You know, the next part of the process is the versatility.  Basically, when we’re creating a number of protocols and processing cells for treatment of these patients, we need to be able to work not only in the cath lab for a cardiac treatment but also in orthopaedic and in other endpoints, potentially neurological.  In that process, we actually produce various products with the same system but the system itself can be modified on a software basis through the firmware and the software itself in the system to produce different cell types through different specifications, and once those are created, those protocols within the system, they can be reproduced time and time again for a very specific trial or study we’re running.

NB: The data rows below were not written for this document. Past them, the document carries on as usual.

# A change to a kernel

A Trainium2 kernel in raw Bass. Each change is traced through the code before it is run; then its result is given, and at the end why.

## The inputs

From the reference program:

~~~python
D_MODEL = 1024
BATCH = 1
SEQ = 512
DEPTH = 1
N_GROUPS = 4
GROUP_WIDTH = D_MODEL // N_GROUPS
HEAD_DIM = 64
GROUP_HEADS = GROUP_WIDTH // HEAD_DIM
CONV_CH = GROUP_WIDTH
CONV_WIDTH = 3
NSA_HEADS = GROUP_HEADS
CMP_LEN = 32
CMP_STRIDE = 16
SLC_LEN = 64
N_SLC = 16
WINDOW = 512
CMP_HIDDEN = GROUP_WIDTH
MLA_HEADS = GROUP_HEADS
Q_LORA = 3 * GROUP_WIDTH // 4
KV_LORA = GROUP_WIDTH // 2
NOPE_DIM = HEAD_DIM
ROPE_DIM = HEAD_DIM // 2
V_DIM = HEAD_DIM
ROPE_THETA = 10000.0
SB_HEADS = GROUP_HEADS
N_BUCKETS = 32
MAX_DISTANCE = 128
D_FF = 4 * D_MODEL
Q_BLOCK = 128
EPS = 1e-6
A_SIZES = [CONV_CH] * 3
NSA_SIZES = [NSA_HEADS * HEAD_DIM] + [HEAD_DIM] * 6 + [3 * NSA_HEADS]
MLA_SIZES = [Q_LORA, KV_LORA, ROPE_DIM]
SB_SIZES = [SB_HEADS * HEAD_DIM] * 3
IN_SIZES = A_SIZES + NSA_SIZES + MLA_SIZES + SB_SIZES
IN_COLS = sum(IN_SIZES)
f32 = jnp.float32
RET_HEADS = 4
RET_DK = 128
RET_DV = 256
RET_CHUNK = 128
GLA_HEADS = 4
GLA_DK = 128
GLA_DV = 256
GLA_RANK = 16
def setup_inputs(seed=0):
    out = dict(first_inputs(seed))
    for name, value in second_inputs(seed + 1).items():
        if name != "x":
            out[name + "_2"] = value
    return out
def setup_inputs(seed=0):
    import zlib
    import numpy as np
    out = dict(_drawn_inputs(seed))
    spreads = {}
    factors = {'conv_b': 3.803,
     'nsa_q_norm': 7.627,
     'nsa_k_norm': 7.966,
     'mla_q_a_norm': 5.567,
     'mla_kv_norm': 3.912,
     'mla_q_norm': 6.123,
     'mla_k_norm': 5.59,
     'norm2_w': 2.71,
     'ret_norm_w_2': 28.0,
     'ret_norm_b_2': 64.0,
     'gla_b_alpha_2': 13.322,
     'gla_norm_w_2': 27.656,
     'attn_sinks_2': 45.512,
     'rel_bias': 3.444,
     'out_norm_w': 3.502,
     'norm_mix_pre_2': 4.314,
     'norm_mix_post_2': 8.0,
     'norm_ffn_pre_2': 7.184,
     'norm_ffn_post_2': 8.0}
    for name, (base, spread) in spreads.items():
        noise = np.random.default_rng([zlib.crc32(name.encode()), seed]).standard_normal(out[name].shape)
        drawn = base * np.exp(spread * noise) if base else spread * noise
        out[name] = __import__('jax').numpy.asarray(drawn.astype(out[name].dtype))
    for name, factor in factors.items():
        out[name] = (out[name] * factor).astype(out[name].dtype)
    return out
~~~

The next part of that process is really time.  Every minute that we spend processing that product inside of a cath lab or inside of the OT is very costly.  In order to reduce that, the AXP platform actually can be modified in order to bring down the time that we take, still producing the same quality and level of safety of that therapeutic product.  In doing so, we haven’t been able to bring that down to under a half an hour for our self-preparation protocols which saves not only in the costs of processing to us but it also saves all that downstream to the patient whose receiving the treatment.  We—that’s a vital part of our model in going forward and we find that to be critical to healthcare concerns for the market where they want to reduce the cost of healthcare.

Matthew Plavan:
So, you’re using our system for a number of different indications and depending on the indication, the type of cells you need and the quantity of cells you want is different.  So can you talk a little bit about the AXP and its ability to provide that for our therapies on a consistent basis?

Mitch Sivilotti:
The beauty of the collaboration between TotiPotent and ThermoGenesis is that we’ve been able to connect our scientists directly with the engineering team here in order to exchange our cellular data with the engineering team to incorporate that into the software and for more programs in the AutoXpress platform.  What that does is it creates a completely repeatable program each time you run the AXP platform to produce a cellular product.  So clearly, on a routine basis you can depend on the software and hardware producing the same thing each time every time.  That’s something we don’t see in other products on the market.

Matthew Plavan:
So Mitch, what I get excited about when we talk about this is, you know, together we’re able to take a technology that ThermoGenesis originally designed for processing cord blood stem cells in a laboratory and we have effectively, through your experience as an organization and our as well, we’ve taken that platform and we’ve been able to repurpose it in addition to what it was designed for to regenerative medicine markets that are exciting, growing and potentially very large, and because, as you’ve just laid out, the system is rigorous, it is flexible.  It can be modified to suit different indications.  It is proven and from your own experience having been in this for five years, it is the best at doing what it does in the regenerative medicine space in terms of all the technology that’s out there.  So, I like that this discussion has kind of highlighted how these two organizations coming together are able to create incremental value that we think will translate to value as a combined company for our shareholders, and so that’s one of the things I wanted to accomplish in this session so I appreciate you being here.

We thank you very much again for joining us and we look forward to our next installment coming soon.  Thank you.